С первого же дня и шага своего в Париже Нестеров нашел себе двух любимцев среди современных живописцев – Бастьен-Лепажа и Пювис де Шаванна – и никогда с первым не расставался.
«Сегодня пятый день, как я в Париже, – писал Нестеров домой 12 июня. – На выставке был три раза. Художественный отдел обошел весь, с завтрого начну осматривать каждую залу (школу) отдельно, а затем остановлюсь уже на одном ком-нибудь. На ком, я уже знаю, конечно, и теперь. Кто может быть мне полезен, это Бастьен-Лепаж. Вот когда пожалеешь, что не Ротшильд: купил бы эту вещь… Как она исполнена, сколько любви к делу, какое изучение!.. Не говоря об настроении, глаза Жанны д'Арк действительно видят что-то таинственное перед собой. Они светло-голубые, ясные и тихие. Вся фигура, еще не сложившаяся, полна грации, простой, но прекрасной; она как будто самим богом отмечена на что-то высокое… Словом, где ни ходишь, а к ней вернешься.
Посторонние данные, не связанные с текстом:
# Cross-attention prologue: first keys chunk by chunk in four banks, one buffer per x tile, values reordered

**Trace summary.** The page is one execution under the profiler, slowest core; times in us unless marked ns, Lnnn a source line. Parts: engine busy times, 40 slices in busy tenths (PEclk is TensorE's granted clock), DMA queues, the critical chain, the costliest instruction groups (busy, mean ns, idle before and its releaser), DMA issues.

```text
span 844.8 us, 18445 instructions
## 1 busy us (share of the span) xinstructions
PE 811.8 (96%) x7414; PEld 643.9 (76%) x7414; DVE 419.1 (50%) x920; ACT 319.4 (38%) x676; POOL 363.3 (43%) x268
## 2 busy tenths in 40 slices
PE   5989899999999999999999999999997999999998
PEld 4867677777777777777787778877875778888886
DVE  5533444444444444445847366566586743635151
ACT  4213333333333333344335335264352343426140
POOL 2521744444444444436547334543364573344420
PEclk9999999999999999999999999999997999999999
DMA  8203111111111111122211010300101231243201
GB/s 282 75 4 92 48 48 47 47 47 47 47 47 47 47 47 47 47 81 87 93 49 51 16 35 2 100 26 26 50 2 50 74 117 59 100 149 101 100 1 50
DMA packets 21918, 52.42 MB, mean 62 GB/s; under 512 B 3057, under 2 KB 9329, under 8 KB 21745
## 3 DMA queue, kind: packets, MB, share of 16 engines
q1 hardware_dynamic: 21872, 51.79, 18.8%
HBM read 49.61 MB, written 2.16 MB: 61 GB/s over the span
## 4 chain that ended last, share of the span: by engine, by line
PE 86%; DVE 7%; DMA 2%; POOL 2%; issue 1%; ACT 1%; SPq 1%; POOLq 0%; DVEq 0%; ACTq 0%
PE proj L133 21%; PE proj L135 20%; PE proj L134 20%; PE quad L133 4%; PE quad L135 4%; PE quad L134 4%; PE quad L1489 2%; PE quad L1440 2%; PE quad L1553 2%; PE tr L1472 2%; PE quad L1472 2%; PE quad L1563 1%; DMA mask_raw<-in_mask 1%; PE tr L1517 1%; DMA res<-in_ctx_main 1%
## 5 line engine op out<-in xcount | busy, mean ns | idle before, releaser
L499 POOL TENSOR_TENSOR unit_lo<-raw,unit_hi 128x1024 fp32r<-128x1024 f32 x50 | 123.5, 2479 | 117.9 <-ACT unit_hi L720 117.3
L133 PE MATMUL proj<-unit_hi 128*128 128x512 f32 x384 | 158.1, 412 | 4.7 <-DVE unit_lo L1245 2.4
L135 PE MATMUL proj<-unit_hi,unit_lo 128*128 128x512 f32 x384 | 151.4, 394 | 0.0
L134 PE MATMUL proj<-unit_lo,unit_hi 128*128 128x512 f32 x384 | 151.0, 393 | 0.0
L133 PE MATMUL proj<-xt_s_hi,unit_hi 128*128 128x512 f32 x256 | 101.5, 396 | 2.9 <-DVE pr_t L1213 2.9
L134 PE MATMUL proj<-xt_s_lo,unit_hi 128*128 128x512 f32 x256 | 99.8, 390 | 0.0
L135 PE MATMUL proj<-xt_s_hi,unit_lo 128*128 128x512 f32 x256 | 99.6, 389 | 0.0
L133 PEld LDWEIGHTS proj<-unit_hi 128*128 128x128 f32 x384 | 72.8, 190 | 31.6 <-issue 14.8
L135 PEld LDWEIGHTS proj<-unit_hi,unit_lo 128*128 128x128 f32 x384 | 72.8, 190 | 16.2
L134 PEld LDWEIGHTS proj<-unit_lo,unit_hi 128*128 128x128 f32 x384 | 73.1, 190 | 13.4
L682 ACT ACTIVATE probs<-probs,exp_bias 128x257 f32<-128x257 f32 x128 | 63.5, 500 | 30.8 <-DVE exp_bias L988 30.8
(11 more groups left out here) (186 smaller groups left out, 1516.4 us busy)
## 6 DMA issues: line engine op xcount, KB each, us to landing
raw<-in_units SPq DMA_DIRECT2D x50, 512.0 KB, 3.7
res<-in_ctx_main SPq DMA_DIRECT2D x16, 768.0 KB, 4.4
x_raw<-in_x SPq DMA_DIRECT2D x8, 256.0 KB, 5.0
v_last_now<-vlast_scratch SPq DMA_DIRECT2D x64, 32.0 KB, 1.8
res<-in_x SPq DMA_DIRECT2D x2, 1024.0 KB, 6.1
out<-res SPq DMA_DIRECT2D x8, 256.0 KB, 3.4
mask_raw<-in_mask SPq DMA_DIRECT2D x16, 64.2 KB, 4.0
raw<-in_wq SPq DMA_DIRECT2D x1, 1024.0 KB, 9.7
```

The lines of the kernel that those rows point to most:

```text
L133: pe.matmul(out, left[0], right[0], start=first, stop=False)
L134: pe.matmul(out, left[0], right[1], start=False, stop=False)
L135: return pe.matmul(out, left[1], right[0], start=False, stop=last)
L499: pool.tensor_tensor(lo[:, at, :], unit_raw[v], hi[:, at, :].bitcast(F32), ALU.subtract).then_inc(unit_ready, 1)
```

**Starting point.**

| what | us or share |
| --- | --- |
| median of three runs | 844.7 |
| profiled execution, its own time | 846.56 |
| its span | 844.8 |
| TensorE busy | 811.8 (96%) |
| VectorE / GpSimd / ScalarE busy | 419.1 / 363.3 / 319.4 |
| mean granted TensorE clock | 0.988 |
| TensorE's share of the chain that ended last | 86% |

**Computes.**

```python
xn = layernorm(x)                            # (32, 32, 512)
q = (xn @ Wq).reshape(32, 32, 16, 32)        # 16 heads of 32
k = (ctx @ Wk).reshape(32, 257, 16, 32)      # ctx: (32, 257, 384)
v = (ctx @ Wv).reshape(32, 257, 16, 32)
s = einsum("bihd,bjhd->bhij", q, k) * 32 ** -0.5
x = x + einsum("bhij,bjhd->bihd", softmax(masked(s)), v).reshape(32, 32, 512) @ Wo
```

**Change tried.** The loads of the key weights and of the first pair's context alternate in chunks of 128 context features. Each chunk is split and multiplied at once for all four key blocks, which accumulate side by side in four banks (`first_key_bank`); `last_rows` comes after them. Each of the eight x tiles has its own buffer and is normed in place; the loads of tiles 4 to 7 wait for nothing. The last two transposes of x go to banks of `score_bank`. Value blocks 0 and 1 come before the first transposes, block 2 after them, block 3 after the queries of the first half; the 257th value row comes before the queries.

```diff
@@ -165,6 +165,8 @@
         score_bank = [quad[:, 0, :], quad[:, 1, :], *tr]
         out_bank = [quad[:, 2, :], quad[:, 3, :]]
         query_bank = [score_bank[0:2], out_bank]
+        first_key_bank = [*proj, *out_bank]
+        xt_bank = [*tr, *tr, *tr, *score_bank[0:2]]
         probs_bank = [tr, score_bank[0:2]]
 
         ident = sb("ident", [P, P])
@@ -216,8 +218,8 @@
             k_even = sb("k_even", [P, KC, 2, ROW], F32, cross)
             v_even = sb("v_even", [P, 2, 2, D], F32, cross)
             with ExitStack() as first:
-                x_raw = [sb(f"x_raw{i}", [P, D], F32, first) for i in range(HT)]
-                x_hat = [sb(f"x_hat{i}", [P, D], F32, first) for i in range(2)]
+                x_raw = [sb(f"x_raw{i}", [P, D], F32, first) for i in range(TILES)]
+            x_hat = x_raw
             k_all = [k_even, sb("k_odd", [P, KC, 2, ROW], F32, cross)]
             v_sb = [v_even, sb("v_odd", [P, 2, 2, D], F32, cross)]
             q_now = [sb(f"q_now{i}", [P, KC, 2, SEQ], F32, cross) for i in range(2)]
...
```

Публика довольно равнодушна к ней».
Сам Нестеров, наоборот, равнодушен к тому, к чему неравнодушна публика.
В конце концов он поднимался на Эйфелеву башню. Он посетил Grand Opera, где «ошеломляет не столько вкус, сколько богатство…». Он ездил в Версаль. Но не роскошь дворцов, не причудливость парков первенствуют в его впечатлениях: в Версале, утверждает он, «Ватто и Буше, конечно, первенствуют».
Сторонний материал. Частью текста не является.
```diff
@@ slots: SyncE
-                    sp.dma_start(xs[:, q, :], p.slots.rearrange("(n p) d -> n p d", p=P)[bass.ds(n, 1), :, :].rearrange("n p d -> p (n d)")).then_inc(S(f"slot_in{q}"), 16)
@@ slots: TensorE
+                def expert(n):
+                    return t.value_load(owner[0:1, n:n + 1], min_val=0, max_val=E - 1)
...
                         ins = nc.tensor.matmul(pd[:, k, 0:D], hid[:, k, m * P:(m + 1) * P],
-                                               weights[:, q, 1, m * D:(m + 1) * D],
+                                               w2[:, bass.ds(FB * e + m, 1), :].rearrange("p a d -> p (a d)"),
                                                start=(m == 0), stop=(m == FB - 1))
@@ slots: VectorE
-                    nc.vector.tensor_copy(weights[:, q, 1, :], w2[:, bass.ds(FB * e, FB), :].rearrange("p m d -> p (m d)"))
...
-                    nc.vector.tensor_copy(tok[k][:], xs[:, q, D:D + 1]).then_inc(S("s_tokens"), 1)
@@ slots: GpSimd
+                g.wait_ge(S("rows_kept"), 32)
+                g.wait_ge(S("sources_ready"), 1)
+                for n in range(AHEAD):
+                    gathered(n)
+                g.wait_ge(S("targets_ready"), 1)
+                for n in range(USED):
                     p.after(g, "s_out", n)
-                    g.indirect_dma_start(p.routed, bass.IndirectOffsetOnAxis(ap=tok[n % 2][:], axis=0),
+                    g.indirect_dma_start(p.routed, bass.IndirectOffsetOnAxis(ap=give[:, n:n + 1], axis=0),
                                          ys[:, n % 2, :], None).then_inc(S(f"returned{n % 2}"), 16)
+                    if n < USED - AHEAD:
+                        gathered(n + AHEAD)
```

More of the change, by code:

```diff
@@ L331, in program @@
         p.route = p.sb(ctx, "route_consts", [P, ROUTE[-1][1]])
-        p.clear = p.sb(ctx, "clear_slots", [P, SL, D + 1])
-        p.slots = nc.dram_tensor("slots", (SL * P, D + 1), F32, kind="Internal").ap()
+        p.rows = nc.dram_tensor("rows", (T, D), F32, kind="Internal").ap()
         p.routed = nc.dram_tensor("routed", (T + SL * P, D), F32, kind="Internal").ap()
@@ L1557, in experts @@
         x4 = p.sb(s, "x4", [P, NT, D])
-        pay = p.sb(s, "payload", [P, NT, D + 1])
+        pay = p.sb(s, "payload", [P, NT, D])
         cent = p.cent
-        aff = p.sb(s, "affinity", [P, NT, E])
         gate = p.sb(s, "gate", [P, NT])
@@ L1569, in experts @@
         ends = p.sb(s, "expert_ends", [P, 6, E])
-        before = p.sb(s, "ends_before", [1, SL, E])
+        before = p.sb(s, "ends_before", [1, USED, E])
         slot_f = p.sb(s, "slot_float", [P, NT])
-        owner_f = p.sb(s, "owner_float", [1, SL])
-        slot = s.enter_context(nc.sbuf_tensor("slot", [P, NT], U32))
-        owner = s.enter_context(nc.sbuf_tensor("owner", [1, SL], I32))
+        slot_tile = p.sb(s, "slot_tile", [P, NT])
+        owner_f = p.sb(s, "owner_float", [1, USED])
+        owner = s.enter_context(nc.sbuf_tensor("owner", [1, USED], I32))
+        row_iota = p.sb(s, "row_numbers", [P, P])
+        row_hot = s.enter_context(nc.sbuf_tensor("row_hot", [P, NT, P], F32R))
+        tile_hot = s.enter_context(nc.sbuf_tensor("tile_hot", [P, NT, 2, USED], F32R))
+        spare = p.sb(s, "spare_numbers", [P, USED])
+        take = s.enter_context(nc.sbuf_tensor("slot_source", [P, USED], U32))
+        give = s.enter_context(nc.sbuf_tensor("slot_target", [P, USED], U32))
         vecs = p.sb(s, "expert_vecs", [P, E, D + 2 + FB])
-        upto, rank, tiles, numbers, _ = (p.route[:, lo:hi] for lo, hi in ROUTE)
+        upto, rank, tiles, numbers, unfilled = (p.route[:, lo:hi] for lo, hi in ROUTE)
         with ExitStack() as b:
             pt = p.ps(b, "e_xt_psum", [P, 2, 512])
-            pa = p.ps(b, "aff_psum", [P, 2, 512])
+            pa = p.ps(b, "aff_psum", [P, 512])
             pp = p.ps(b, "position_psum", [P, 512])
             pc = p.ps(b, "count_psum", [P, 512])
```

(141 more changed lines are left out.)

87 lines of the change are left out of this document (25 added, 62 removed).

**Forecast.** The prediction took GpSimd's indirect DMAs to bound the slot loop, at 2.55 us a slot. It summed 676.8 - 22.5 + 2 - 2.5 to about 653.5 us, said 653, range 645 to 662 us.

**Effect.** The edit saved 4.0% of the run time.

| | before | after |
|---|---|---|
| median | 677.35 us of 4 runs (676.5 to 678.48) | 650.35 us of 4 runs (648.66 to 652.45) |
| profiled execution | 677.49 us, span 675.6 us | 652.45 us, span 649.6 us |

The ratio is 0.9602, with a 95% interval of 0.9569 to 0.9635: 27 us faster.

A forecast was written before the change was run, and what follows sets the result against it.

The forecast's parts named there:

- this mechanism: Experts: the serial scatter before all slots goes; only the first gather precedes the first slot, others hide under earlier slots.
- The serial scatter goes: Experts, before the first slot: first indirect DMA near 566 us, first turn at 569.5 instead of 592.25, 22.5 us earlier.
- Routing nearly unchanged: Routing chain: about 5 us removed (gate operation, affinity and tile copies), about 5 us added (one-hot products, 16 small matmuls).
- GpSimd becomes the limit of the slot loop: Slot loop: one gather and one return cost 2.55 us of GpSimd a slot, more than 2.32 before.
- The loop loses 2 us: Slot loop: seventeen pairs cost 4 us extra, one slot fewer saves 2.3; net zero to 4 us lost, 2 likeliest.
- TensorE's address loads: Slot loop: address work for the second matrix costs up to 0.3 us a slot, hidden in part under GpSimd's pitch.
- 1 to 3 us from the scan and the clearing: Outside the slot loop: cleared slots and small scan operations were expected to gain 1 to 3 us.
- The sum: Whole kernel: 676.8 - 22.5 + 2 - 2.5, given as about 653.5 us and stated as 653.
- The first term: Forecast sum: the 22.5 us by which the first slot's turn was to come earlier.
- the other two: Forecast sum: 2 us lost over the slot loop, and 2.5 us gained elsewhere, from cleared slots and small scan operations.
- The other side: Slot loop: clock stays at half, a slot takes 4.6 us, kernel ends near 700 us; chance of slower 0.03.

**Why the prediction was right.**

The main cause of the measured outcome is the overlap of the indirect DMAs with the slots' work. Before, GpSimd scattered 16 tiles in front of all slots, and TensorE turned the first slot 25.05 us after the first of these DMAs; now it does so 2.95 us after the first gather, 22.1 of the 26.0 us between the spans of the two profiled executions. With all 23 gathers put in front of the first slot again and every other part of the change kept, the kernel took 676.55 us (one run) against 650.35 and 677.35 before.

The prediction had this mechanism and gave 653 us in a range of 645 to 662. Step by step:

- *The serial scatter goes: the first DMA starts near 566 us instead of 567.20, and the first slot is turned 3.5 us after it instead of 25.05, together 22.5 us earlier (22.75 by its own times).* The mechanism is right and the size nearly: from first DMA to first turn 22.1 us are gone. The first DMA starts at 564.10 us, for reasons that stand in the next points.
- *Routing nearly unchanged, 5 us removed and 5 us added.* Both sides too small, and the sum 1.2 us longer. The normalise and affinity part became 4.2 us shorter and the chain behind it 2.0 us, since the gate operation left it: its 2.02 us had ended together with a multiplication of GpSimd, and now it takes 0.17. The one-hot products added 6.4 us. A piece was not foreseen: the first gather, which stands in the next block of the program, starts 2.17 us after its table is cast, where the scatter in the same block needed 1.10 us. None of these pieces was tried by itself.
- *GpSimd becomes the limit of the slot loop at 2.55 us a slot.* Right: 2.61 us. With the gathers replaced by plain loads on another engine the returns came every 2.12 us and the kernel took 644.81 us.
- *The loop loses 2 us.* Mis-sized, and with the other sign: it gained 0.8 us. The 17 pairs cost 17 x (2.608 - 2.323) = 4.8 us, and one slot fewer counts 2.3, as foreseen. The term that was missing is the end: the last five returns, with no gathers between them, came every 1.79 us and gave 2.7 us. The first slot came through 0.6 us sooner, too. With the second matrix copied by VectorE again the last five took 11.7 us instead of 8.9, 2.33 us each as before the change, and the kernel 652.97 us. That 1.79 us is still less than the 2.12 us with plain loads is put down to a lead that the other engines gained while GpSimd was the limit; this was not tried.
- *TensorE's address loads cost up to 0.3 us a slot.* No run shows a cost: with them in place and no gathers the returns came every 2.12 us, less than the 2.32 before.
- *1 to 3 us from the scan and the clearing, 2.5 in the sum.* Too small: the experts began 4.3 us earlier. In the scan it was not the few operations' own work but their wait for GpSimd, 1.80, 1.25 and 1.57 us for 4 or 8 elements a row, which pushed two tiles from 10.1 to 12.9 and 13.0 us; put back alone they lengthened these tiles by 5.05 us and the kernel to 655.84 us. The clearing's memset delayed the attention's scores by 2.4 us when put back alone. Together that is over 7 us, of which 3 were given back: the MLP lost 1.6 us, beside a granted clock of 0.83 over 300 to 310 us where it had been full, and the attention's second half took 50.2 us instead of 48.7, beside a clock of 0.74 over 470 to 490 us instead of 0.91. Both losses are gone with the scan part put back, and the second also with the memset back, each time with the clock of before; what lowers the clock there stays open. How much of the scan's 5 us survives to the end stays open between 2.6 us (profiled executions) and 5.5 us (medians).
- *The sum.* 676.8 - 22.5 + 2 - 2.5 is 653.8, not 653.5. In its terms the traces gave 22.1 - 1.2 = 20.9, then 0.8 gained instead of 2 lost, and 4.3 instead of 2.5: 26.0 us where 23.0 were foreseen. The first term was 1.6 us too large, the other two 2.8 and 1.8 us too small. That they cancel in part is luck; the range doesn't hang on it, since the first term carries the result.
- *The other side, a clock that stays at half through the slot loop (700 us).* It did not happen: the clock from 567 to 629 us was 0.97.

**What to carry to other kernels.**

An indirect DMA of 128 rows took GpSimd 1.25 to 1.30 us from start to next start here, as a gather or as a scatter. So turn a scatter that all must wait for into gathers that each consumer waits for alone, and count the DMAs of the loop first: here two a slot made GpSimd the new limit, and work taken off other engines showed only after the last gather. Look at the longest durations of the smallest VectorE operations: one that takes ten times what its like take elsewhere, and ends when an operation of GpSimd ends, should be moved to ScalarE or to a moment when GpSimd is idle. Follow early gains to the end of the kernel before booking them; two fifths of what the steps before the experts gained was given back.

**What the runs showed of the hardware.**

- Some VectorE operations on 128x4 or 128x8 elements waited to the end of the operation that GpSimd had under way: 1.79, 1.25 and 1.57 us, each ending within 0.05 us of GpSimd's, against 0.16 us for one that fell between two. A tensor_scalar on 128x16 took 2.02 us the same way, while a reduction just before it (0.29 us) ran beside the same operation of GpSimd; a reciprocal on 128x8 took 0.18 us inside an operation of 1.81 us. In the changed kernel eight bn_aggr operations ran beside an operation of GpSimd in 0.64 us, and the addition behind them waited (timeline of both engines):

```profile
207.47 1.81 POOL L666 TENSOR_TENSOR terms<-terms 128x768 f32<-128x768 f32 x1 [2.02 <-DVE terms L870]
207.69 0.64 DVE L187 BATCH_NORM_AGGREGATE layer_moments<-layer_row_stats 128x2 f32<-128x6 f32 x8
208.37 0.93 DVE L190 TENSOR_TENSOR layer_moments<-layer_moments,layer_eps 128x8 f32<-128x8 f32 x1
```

В неоконченной автобиографии Нестеров пишет:
«Лувр многим мне напомнил музеи чудесной Италии. Веронез великолепен. И все же вспоминался Ватикан и многое другое. Из новой французской школы умен, хотя и холоден, Давид. Дивный Курбе с его «Похоронами». Тогда еще свежие, не потемневшие «Барбизонцы», с очаровательными цветущими яблонями – Добиньи. Люксембургский музей, после виденного в Италии и Лувре, особого следа не оставил. Много мастерства. Хороша скульптура».